Support UPDATE and DELETE for tables. These cannot be used in transactions and are serialized along with INSERTs.
Add a framework for supporting transactional table operations that need to do writes based on the result of a read. This framework is designed to be serializable, and so is safe when used by multiple concurrent SQL sessions.
General transactions with interleaved reads and writes are not a goal. High performance under heavy concurrent load is not a goal.
UPDATE, DELETE, UPSERT, INSERT ON CONFLICT, and unique key constraints are similar operations: a read followed by a write depending on the results of the read:
We can add basic support for UPDATE and DELETE with a new plan node called ReadThenWrite that can be configured to do a read and then arbitrary behavior on its results. We can add support for the others at a later date.
ReadThenWrite is a node that performs a Peek at some time t1
.
Once the Peek has results ready, they are read and a set of diffs is produced which are sent at some time t2
where t1 < t2
.
In order to support our goal of strict serializability, we need to ensure that no writes to tables affected by ReadThenWrite happen between t1
and t2
.
Do this by teaching Insert and ReadThenWrite to serialize themselves by checking if another write has started and adding themselves to a queue if so, otherwise marking themselves as the in-progress write and continuing.
At transaction end, if the transaction's session is the in-progress write and there's a queued write, move the queued write to the coordinator's command queue, scheduling it for execution.
It is safe to use t2
as the write time since the serialization prevents writes to the read table between t1
and t2
, so the read is still correct as of t2
.
We can optimize performance Insert by having it delay checking for an in-progress write until its commit time. This allows for INSERT-only workloads to serialize by nature of the single-threaded coordinator, just like they do before this design document.

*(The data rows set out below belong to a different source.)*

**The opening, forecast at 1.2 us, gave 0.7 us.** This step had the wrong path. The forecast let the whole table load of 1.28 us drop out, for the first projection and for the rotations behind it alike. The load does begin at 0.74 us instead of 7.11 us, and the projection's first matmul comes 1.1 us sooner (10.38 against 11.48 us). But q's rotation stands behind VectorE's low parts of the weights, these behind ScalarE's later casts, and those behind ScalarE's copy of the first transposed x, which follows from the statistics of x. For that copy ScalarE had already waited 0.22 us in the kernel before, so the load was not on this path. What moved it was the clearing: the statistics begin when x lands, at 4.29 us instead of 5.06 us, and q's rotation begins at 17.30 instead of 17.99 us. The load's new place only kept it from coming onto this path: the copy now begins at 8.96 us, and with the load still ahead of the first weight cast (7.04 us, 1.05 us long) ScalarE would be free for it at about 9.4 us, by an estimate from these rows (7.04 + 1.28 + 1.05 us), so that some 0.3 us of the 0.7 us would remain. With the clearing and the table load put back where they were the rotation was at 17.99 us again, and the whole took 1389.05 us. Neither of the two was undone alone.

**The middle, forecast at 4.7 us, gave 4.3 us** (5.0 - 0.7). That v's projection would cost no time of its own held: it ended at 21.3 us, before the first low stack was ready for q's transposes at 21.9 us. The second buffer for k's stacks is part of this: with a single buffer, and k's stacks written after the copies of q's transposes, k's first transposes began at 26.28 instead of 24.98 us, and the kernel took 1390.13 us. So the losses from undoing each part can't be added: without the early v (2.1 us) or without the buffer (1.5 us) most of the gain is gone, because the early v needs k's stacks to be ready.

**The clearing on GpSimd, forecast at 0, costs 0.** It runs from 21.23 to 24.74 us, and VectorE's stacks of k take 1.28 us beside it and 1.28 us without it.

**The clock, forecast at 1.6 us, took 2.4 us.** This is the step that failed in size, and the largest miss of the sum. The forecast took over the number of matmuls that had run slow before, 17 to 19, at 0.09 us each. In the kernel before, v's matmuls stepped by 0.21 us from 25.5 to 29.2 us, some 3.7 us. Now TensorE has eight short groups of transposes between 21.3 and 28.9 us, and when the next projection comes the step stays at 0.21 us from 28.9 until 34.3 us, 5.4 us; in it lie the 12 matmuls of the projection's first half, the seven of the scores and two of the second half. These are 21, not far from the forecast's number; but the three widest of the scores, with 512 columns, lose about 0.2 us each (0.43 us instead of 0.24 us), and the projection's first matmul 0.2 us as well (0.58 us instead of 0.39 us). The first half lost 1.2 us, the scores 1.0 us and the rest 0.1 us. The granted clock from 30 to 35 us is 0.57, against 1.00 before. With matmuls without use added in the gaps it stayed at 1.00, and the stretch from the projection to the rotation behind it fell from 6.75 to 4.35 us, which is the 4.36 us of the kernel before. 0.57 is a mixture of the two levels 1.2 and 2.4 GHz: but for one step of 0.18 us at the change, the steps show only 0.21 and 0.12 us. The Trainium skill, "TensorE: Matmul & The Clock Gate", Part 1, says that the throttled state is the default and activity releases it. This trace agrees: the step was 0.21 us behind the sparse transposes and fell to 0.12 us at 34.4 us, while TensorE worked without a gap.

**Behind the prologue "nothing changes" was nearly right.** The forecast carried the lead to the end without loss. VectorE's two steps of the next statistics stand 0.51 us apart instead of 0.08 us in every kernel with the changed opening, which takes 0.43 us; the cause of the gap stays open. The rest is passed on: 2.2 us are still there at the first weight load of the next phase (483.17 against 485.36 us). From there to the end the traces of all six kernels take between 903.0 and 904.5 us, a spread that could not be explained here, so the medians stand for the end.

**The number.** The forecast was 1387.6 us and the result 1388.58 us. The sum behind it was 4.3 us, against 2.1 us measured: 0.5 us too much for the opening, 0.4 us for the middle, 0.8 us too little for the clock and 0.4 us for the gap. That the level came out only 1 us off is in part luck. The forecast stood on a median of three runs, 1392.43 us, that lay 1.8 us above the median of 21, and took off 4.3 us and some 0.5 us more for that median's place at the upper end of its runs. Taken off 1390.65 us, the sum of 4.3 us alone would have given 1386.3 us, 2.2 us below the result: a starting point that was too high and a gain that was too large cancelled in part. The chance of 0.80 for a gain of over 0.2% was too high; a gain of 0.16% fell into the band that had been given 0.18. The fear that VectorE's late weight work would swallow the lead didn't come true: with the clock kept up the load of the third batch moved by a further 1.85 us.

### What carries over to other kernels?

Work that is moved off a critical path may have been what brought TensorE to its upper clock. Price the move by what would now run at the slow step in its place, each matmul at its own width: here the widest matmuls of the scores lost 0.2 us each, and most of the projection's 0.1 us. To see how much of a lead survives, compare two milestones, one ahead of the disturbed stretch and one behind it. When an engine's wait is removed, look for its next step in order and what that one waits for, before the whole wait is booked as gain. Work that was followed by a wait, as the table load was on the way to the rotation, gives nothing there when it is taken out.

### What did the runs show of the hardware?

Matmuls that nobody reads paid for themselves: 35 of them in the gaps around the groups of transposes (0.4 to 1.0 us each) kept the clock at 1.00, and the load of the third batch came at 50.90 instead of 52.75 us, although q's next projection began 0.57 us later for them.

We want to prevent the case where one user opens a write transaction and forces all other write transactions for the first user to issue a COMMIT
.
The design above achieves this because INSERT only needs to serialize itself after the user has issued a COMMIT
statement, and ReadThenWrite has no user interaction between its read and write.
Additionally, ReadThenWrite must be excluded from (multi-statement) transactions.
In the initial design of this code, we relied on keeping track of the connection ID of the session that held the write lock as an Option<u32>
. If the write lock was...
Some
, only the connection with that ID was allowed to enter the critical sections; others had to enqueue themselves and wait to be dequeued by the lock's ownerNone
, entering the critical section saved the connection's ID as the connection holding the lock.When the connection holding the lock was leaving the critical section, it was responsible for dequeuing an operation that was awaiting the write lock.
A successive commit to this code, instead refactors the global write lock to use a Mutex
instead of an Option<u32>
because a Mutex
offers exactly the semantics we want to serialize writes:
While the mutex I chose comes from tokio::sync
, mutexes are well-known, well-tested, idiomatic tools from standard libraries of many programming languages, so using one has the advantage of giving us exactly what we want with very little work, and is generally less fallible than trying to hand-roll the same semantics using another implemenation.
By using a mutex, if the session holding the write lock gets dropped, the lock is released. To reach parity with the Option<u32>
approach, we would need to implement an "unlock" operation on Drop
, at which point we're basically handrolling a mutex.
Implementation
I chose tokio::sync::Mutex
because its documentation states:
[
tokio::sync::Mutex
's] lock guard is designed to be held across.await
points
And we want to hold this lock across at least one await
point during commits. There are more details in the documentation.
While this has a potential performance implication, performance is expressly not a goal of this code.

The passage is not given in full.